Techno malarkey: This week, this blogger bought a new one of them 'DVD recorder/HDD things what can pause live TV and that.' Quite a nice one as it happens, a Panasonic DMR-EX97EB - a lovely beast which, thanks to Keith telly Topping having a load of Argos gift tokens left over from doing some market research for an online company some months ago only cost this blogger about twenty five quid in real terms. In the mean time, Keith Telly Topping also decided to get in a new telly since the old one (a Phillips) is starting to show some signs of being one the verge of konking out. Thing is. this blogger has always rented his TV sets from Radio Rentals (or, Box Clever as they are now) ever since we first moved into Stately Telly Topping Manor.
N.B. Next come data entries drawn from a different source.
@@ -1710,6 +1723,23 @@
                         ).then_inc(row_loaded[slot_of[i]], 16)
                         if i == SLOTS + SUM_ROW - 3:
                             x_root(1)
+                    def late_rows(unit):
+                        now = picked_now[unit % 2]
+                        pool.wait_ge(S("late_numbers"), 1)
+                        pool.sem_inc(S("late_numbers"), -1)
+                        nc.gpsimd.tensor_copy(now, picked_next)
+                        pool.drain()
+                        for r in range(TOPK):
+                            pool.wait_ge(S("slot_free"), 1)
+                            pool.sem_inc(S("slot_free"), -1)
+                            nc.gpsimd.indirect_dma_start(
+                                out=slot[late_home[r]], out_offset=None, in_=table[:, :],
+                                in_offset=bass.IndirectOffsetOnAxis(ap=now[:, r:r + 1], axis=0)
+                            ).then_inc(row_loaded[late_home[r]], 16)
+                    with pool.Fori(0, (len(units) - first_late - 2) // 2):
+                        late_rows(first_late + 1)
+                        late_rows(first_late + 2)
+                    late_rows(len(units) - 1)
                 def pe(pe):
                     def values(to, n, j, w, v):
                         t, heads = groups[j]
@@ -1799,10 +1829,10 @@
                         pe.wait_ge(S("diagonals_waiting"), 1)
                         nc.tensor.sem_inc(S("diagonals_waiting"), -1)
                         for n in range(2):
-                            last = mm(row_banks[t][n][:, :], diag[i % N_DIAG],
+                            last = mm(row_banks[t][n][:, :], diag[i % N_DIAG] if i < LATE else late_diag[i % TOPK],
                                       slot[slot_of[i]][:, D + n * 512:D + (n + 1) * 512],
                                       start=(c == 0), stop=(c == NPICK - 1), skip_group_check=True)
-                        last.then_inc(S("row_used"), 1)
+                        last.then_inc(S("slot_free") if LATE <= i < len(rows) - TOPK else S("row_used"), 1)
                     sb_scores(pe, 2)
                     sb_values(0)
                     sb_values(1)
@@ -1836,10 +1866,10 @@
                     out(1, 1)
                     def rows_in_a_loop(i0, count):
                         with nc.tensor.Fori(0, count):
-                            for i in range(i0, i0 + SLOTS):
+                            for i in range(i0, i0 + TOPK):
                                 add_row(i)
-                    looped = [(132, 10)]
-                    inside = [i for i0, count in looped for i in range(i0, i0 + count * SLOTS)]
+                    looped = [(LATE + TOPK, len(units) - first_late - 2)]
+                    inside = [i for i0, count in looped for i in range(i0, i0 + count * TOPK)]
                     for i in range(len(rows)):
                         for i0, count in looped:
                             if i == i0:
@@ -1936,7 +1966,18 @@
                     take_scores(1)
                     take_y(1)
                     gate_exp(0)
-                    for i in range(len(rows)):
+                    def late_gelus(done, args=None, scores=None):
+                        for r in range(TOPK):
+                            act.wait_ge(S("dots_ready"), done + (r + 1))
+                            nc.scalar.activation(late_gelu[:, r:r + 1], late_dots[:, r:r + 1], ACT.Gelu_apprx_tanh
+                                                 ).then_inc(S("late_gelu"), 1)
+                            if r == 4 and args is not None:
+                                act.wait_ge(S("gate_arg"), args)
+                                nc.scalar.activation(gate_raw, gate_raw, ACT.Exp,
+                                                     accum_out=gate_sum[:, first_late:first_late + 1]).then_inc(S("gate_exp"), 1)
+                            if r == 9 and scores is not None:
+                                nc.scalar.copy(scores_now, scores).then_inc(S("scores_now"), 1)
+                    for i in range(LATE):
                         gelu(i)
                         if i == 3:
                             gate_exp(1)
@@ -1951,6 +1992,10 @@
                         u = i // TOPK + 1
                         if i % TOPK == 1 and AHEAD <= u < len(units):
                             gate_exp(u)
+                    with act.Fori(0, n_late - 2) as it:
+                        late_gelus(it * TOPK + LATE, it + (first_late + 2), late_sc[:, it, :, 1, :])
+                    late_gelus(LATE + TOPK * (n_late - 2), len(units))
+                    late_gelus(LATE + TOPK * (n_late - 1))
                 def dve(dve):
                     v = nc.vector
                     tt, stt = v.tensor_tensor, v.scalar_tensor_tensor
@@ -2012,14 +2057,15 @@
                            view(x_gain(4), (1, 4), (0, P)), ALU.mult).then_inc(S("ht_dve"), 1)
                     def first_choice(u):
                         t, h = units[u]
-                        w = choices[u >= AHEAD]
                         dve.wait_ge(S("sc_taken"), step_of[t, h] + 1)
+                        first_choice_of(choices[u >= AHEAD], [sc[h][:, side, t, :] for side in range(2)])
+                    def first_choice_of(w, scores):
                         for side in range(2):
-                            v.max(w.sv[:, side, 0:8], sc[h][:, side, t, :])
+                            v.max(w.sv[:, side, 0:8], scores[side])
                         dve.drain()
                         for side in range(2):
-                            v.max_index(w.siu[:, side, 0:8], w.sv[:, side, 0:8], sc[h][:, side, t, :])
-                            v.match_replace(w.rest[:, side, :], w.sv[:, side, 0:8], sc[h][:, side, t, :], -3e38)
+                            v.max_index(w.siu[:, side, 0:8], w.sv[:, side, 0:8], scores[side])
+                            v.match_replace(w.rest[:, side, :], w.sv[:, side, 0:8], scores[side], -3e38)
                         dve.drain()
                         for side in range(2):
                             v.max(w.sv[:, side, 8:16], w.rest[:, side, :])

Mainly because it's a big item and if it should ever blow up they will replace it within twenty four hours. So, this blogger rang them up, spoke to the lovely Lucy, got everything sorted and that will be delivered next week. Then, a sudden thought hit Keith Telly Topping in the mush like a wet haddock. The Stately Telly Topping Manor Sky box, is an really old'un and works off a scart-lead unlike the new DVD and the new telly, both of which are HDMI. Bugger. So, about thirty minute and two phone calls to Box Clever technical support later, we discover that there is, in fact, a scart-to-HDMI cable available which they will happily provide me with (free of charge an'all which was nice of them). But, what a sodding faff! Technology. This blogger hates the advance of it and wishes we could all go back to the stone age. Or, the 1970s, whichever is cheaper.